Chronique

Thierry Péala

New Edge

Thierry Péala : voc ; Bruno Angelini : p ; Sylvain Beuf : saxes, fl.

Label / Distribution : Cristal Records

Nous vivons des temps saturés de pseudo-chanteuses de jazz. Certaines manquent de sel, d’autres minaudent. Heureusement, en France, nous avons Elise Caron et Claudia Solal, deux de nos reines de coeur. Un préjugé demeure dans le jazz actuel : les femmes chantent mais ne jouent pas, les hommes jouent mais ne chantent pas. Face à cette déferlante de voix féminines orchestrée par l’industrie du spectacle, pour être remarqué, un chanteur doit être réellement remarquable.

Ce chanteur existe. Il vit à Paris. Il se nomme Thierry Péala. Il donne des cours de chant mais pas à la télévision. Il chante dans des clubs de jazz mais plutôt rue des Rosiers que rue des Lombards. Il n’est pas exilé fiscal en Suisse. Il ne s’est prononcé publiquement pour aucun candidat à l’élection présidentielle. Il sort son deuxième album six ans après le premier, non pas par lésine, mais parce qu’il a l’amour du travail bien fait et qu’il n’est pas sous contrat avec une major. Malgré tous ces défauts médiatiques, Citizen Jazz suit depuis fort longtemps Thierry Péala. Ainsi, en 2005, sommes-nous allés écouter six fois le New Edge Trio aux 7 Lézards, rue des Rosiers, à Paris) et avons-nous pu assister à mieux que la création d’un répertoire : la naissance d’un univers, privilège rare en ce monde de copieurs et de pirates…

Le pianiste Bruno Angelini dialogue avec Thierry Péala depuis plus de douze ans. C’est dire leur complicité. Comment font-ils pour ne jamais se répéter, depuis tout ce temps ? Mystère de l’amitié et de la créativité. Dans ce duo est venu s’insérer le patron du saxophone en France, Sylvain Beuf, qui y apporte ses idées : ici, on ne renonce pas à son identité, mais on se fond dans l’ensemble.

Le résultat dépasse nos espérances.
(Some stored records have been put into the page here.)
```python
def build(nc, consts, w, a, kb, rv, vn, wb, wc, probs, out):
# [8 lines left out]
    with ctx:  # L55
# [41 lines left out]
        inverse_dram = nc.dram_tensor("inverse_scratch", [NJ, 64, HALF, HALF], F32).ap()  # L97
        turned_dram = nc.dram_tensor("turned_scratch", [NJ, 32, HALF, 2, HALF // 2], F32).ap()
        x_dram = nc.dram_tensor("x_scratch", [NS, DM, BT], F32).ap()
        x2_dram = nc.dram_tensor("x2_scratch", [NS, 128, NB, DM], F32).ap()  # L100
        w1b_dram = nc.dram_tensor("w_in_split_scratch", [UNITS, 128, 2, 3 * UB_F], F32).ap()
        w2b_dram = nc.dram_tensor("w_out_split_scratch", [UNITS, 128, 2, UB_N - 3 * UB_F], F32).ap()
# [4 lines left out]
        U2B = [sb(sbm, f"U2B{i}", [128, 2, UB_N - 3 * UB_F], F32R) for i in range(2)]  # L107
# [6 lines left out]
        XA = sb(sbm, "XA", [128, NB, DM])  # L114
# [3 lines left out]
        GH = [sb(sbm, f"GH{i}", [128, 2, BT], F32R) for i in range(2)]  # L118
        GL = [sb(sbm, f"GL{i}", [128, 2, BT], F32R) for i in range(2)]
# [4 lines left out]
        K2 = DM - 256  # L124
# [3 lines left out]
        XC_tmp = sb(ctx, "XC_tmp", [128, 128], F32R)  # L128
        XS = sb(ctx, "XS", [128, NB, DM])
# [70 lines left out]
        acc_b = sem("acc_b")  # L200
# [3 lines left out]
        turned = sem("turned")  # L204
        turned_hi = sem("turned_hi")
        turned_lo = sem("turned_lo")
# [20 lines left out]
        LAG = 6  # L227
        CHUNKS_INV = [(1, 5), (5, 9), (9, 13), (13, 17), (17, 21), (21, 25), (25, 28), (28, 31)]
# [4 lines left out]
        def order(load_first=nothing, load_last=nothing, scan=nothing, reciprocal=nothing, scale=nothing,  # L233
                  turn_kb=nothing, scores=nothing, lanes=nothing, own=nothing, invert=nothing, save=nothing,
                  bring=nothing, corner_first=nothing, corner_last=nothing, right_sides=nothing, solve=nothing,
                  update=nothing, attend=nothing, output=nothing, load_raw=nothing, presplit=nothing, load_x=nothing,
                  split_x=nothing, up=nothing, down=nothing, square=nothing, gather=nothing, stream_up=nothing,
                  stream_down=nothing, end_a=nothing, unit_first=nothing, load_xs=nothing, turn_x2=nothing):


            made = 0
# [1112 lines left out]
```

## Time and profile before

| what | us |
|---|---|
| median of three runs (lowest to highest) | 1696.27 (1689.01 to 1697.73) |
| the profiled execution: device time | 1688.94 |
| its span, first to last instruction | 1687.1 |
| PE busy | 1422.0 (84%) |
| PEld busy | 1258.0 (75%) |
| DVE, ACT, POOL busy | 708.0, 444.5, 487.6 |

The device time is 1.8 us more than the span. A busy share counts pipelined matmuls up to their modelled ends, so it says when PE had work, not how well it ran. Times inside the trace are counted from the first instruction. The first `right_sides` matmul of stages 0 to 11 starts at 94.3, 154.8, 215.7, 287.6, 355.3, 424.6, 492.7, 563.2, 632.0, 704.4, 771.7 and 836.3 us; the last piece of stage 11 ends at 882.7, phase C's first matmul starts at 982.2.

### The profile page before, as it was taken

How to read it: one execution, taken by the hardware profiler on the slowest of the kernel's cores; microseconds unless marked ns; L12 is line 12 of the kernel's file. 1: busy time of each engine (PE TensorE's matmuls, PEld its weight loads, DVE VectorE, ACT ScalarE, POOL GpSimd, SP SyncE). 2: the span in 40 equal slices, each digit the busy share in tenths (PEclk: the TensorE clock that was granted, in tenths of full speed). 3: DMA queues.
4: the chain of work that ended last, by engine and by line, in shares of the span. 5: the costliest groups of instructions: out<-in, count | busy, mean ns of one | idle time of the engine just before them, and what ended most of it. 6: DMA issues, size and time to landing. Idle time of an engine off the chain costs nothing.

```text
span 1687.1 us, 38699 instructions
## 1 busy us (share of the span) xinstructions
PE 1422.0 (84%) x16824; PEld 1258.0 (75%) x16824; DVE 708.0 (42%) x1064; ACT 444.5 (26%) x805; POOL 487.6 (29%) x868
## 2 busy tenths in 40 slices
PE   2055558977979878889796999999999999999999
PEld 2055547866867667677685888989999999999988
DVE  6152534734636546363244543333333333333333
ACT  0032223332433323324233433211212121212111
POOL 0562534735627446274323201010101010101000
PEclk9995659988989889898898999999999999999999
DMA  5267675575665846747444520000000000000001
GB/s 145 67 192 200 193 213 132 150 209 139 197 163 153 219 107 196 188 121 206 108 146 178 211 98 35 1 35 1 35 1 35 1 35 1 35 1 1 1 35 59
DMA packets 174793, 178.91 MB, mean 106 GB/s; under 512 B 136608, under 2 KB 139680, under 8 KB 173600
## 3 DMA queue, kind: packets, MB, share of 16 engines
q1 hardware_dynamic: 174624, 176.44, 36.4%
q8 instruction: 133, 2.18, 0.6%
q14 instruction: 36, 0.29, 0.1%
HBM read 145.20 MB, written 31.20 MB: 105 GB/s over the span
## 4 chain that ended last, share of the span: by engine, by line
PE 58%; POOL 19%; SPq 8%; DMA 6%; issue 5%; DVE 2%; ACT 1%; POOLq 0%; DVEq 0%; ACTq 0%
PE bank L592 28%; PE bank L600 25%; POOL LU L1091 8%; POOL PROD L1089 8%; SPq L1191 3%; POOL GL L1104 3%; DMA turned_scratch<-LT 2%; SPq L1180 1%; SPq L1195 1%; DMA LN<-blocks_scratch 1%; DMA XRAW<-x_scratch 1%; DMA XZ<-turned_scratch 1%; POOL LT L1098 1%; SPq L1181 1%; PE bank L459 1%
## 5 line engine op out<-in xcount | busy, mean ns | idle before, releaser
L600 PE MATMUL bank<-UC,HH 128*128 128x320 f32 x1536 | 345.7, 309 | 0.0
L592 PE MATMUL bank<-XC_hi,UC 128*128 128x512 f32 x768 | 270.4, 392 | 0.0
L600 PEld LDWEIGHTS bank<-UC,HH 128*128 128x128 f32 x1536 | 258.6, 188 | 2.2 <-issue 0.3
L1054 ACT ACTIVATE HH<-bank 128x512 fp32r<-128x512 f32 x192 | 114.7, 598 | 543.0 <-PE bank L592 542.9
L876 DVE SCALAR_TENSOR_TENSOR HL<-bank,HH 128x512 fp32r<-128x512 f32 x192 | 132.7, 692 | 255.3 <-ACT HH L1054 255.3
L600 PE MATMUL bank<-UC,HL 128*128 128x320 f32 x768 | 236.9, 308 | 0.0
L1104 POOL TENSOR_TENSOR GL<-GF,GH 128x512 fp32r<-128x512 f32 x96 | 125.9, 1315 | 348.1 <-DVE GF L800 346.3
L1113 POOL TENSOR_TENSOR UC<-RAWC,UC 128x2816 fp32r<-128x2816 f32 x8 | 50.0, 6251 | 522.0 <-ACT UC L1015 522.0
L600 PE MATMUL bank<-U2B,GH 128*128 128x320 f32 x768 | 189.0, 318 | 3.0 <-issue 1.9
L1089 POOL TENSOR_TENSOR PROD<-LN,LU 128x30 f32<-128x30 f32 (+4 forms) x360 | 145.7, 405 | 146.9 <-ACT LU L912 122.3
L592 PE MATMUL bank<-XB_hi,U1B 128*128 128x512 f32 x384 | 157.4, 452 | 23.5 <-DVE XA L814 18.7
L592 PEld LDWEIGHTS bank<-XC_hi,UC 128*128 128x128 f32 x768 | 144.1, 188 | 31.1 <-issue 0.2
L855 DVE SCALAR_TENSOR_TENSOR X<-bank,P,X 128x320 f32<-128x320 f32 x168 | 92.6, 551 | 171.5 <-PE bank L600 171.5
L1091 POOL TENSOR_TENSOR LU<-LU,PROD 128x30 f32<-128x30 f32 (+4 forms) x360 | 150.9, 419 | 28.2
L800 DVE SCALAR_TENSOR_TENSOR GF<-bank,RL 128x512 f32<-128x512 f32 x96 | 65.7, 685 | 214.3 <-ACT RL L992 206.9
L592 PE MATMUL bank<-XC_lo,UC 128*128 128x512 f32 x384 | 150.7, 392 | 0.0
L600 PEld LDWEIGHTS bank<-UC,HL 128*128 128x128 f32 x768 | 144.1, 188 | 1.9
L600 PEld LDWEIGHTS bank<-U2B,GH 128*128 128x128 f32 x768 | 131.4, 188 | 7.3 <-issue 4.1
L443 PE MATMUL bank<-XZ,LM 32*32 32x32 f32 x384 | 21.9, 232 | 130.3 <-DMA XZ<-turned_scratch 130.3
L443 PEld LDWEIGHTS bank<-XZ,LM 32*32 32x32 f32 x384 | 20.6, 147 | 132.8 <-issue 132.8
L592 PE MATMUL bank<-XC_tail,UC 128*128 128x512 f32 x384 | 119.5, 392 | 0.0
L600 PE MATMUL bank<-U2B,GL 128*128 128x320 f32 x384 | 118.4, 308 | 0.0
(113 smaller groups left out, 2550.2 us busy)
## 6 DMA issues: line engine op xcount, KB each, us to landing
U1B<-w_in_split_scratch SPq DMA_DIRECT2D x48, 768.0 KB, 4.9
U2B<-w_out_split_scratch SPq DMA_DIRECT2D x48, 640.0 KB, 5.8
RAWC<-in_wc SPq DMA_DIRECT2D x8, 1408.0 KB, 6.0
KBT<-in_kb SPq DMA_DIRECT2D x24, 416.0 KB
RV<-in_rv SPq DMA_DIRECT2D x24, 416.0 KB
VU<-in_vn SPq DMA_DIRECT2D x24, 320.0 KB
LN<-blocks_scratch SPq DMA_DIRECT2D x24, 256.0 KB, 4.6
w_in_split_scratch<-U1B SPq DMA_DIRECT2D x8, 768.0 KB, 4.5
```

Ce trio n’est plus un triangle, même équilatéral. Comme l’amour divin, la musique est un cercle dont le centre est partout et la circonférence nulle part. Ces trois sorciers blancs nous y emmènent, nous y promènent, électrons libres mais coordonnés. Cette musique est souvent d’inspiration brésilienne, avec des textes en anglais, plus une chanson en portugais et une en français. Un seul standard - de la chanson française : « Comment te dire adieu » de Serge Gainsbourg. Une version étirée, prolongée, ralentie pour nous transporter au-delà de la nuit. D’ailleurs, toute cette musique est nocturne, lunaire, yin. Et pourtant, ce sont bien des hommes qui jouent. « Three Cool Cats », même… Les textes anglais sont de Gil Gladstone, poétesse anglaise qui avait déjà écrit ceux du précédent album de Thierry Péala, Inner Traces. A Kenny Wheeler Songbook ; la plus belle musique après l’amour et avant le sommeil… (Il est à souligner que la diction, la prononciation, l’accentuation de Thierry dans l’idiome d’outre-Manche sont parfaits, ce qui donne une pureté très anglaise, purcellienne, à son jazz contemporain).
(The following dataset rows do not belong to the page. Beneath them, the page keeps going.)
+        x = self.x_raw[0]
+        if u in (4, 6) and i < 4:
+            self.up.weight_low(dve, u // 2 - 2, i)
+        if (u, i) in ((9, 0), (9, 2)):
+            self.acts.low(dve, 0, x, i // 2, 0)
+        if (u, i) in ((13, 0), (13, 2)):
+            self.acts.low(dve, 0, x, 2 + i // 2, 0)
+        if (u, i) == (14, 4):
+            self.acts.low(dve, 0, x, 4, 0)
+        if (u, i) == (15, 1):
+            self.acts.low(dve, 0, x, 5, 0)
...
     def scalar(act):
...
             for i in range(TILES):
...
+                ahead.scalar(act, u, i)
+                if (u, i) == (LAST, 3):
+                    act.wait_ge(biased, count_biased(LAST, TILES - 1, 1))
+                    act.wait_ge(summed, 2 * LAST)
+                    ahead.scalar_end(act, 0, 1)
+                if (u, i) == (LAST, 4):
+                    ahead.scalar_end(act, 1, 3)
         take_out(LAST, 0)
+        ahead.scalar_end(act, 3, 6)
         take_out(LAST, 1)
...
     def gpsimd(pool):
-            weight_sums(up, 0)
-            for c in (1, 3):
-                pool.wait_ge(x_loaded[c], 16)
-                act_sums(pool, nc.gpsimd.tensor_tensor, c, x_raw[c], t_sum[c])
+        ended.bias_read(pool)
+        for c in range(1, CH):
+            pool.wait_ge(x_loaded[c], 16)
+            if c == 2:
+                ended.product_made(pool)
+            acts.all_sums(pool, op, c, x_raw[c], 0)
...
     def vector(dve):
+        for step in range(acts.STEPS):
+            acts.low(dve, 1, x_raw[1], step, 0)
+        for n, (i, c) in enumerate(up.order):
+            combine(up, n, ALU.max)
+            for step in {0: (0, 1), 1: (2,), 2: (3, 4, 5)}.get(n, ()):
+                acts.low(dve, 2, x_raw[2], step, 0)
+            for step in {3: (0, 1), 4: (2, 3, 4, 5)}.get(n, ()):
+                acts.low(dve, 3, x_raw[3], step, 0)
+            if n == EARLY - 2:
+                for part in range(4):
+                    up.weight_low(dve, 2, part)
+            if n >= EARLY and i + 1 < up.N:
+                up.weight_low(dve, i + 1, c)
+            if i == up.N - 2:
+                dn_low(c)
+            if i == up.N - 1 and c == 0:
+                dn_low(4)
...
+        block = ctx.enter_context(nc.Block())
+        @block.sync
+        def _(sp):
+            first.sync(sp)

La chanson lusophone vient renforcer le sentiment de saudade qui, mêlé au spleen, fait tout le charme subtil de ce trio. Cependant, rien de triste ni de larmoyant ici. Péala et ses compagnons sont émouvants mais jamais guimauve, drôles mais pas comiques. La musique est à la fois charpentée par le piano d’Angelini (écoutez sa « pompe » sur « Humpty Dumpty »), enlevée par la grâce d’un Sylvain Beuf très attentif à se fondre dans le duo piano/voix (voir les chorus de soprano sur « Calmette Street ») et sublimée par la voix aérienne de Péala (envolez vous avec lui sur « Beyond the Edge ») - un voyage imaginaire vers le pays où l’on n’arrive jamais ; des sensations nouvelles à chaque départ ; des références culturelles audibles sans être pesantes (« Claude’s Daughter » en hommage à Debussy, « Wild Strawberries » pour Bergman)… et par-dessus tout, cette capacité à nous extraire du quotidien dès la première mesure (comment ne pas aimer « Solange » ?).

Afin de poursuivre le voyage et d’encourager ce trio à s’aventurer encore plus loin, outre l’indispensable acquisition de cet album, il suffit d’aller le rejoindre à Paris, au New Morning), le mercredi 7 mars 2007.

Si « Solange » n’y est pas, les anges y seront.